Lumière sur la santé mentale au Canada (Jeanne Françoise Mouè)

Texte inspiré par : Comprendre au lieu d’étiqueter, l’intervention auprès des survivantes d’agression à caractère sexuel psychiatrisées. (Action Ontarienne contre la Violence faite aux Femmes)

Octobre est le mois de la santé mentale au Canada. À cette occasion, La Maison vous présente la réflexion de divers intervenants et intervenantes sur le sujet. Lorsqu’on parle de maladie mentale on fait référence à une façon de comprendre la détresse émotionnelle ou mentale, de la définir et de concevoir les formes qu’elle prend, ses causes et son traitement.  Il existe de nombreuses perspectives sur la façon d’envisager la question.

Certains croient que la maladie mentale est un trouble ayant une cause unique. Or, c’est rarement le cas. Les facteurs combinés de pauvreté, d’isolement social et de violence en sont un exemple. En réalité, les manifestations des difficultés émotionnelles et mentales vécues par les êtres humains sont multiples et complexes et elles peuvent toucher un nombre important de personnes à un moment donné au cours de leur vie.

Dans le contexte de services en matière de violence faite aux femmes, Les femmes à qui nous offrons nos services font appel à nous pour diverses raisons.  Elles sont victimes ou témoins de la guerre, dans le cas de certaines réfugiées.  Elles sont survivantes d’agression sexuelle vécue à l’âge adulte ou à l’enfance; elles vivent ou ont vécu de la violence dans une relation intime. Elles vivent également d’autres difficultés émotionnelles ou des difficultés liées aux circonstances de leur vie (ex. : revenu, logement, chômage, usages des systèmes social et juridique) ces femmes sont aussi d’une grande diversité à tous les niveaux, (âge, niveau socio- économique, origine ethnoculturelle, orientation sexuelle, religion, capacité intellectuelle et physique, statut d’immigration, etc.)  Elles sont souvent victimes d’injustice en raison de leur différence.  Toutes ces formes de violence et d’oppression sont liées et peuvent se chevaucher… les femmes qui utilisent nos services peuvent être en train de réagir au stress provoqué par leur situation actuelle ou passé.  L’utilisation des services d’hébergement et le fait de devoir quitter sa demeure peuvent en soi représenter des sources de stress. Parfois ces réactions sont interreliées, par exemple dans le cas où une situation courante déclenche des souvenirs d’un traumatisme passé. 

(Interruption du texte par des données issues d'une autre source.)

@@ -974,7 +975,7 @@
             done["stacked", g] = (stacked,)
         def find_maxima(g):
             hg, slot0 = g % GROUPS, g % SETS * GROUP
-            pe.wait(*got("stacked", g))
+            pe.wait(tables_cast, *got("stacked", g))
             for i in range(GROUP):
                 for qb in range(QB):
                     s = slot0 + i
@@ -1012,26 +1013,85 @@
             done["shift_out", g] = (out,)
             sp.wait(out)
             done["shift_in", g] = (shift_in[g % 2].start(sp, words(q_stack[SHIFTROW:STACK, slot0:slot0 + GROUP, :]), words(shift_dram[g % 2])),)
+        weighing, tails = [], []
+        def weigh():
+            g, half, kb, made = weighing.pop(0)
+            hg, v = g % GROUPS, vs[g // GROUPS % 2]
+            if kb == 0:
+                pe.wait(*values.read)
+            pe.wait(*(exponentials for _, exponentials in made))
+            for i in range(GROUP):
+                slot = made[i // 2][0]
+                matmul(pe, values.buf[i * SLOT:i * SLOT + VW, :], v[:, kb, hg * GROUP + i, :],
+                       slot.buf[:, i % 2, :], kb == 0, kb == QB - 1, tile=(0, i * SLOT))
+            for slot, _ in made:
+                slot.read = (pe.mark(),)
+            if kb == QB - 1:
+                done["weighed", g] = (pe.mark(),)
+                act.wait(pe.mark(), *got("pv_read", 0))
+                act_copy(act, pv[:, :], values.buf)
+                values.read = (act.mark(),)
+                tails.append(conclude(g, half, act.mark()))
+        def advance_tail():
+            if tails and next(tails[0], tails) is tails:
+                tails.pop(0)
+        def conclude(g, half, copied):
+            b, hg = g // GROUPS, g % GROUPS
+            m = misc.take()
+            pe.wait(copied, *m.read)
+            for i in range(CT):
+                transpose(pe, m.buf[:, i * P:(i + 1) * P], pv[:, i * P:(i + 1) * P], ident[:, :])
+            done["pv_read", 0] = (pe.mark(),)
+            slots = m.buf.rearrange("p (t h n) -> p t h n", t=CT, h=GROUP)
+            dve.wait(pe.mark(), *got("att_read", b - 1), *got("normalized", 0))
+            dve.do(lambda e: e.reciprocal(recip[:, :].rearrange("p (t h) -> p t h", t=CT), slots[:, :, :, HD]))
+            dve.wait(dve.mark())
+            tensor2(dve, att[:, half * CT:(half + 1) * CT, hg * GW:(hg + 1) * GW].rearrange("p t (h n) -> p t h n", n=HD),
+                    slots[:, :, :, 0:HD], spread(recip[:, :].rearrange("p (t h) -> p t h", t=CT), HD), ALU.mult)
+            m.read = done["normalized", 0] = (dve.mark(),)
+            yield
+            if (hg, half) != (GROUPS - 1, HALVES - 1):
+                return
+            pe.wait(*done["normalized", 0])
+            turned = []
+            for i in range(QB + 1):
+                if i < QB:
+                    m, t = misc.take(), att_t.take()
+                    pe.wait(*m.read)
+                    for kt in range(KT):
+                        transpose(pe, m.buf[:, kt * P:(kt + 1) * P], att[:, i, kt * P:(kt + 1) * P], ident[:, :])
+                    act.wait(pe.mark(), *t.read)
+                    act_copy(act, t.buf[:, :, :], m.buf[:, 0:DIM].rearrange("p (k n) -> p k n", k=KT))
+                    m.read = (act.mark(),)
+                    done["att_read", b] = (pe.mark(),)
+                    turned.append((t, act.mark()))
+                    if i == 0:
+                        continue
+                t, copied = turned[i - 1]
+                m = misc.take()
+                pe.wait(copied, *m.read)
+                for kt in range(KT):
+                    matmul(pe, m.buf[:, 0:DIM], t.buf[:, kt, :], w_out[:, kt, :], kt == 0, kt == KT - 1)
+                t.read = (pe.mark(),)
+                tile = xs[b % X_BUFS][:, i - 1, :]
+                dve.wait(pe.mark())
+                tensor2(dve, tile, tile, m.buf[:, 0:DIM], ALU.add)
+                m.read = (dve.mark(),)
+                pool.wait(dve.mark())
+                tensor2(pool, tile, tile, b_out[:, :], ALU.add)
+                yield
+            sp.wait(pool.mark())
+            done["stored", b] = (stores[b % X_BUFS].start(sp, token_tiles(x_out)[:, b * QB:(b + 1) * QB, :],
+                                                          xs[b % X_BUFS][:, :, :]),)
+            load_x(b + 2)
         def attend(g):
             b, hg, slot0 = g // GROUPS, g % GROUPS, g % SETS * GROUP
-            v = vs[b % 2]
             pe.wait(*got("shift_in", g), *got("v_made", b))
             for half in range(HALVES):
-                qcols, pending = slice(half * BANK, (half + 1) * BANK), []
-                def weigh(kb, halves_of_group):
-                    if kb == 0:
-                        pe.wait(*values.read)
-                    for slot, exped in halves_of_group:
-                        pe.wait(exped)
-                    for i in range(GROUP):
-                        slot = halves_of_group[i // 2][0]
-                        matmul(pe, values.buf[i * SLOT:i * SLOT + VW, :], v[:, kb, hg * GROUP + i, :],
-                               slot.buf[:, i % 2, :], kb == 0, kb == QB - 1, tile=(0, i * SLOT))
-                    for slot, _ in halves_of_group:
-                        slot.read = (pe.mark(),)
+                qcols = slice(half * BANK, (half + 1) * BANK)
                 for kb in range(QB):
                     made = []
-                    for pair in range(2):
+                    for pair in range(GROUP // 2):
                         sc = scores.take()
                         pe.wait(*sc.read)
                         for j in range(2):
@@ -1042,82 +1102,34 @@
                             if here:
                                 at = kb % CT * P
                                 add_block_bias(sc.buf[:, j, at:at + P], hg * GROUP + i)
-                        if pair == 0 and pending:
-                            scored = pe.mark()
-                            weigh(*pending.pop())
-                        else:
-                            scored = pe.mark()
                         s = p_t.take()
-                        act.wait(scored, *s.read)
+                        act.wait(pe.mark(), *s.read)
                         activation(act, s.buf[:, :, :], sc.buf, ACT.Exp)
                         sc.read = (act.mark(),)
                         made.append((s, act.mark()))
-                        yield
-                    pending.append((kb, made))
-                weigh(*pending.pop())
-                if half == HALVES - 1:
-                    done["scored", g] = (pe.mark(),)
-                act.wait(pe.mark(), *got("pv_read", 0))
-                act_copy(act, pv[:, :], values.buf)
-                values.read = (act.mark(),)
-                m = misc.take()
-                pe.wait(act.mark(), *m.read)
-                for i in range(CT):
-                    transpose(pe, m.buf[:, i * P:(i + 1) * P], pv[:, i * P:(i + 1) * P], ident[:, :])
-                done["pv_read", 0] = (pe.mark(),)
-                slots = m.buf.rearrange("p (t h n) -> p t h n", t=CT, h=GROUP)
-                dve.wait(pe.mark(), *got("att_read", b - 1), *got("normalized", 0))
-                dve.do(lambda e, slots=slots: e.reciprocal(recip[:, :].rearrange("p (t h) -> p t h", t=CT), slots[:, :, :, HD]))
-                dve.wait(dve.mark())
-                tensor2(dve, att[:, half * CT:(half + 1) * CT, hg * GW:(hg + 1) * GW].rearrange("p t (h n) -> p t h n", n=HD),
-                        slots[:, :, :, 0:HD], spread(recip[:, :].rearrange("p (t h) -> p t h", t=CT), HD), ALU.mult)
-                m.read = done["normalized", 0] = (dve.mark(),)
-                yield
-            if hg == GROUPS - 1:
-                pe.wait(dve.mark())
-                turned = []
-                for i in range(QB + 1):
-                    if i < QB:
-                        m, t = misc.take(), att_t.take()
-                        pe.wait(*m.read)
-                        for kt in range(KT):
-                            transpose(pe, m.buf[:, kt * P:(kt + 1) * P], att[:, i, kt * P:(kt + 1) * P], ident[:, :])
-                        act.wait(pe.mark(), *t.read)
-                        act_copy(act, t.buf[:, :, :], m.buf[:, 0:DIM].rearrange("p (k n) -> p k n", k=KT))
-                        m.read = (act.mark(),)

L’image associée à la maladie mentale est souvent celle d’une personne pauvre ou d’intelligence médiocre, ce qui contribue entre autres aux attitudes négatives. Pourtant, les maladies mentales touchent des personnes de toutes les professions et de tous les niveaux d’éducation et d’intelligence. Elles touchent des personnes de différentes races et cultures, des hommes et des femmes, des enfants, des jeunes et des personnes âgées.

L’idée fausse selon laquelle une faiblesse personnelle cause la maladie mentale mène à des jugements de valeur envers des personnes qui vivent de réelles difficultés et qui font face à de vrais obstacles. Ce n’est pas une question de paresse et la personne ne choisit pas  d’avoir des difficultés émotionnelles; elle ne peut pas non plus simplement choisir d’aller mieux. Souvent, il n’y a pas de solution simple ou facile.

Heureusement, nous pouvons compter sur plusieurs ressources pour venir en aide à toute personne qui, à un moment dans sa vie, expérimente cette réalité.

J’espère que les textes contenus dans ce numéro sauront vous interpeller et sensibiliser à votre propre santé mentale et celle des personnes de votre entourage.

Bonne lecture.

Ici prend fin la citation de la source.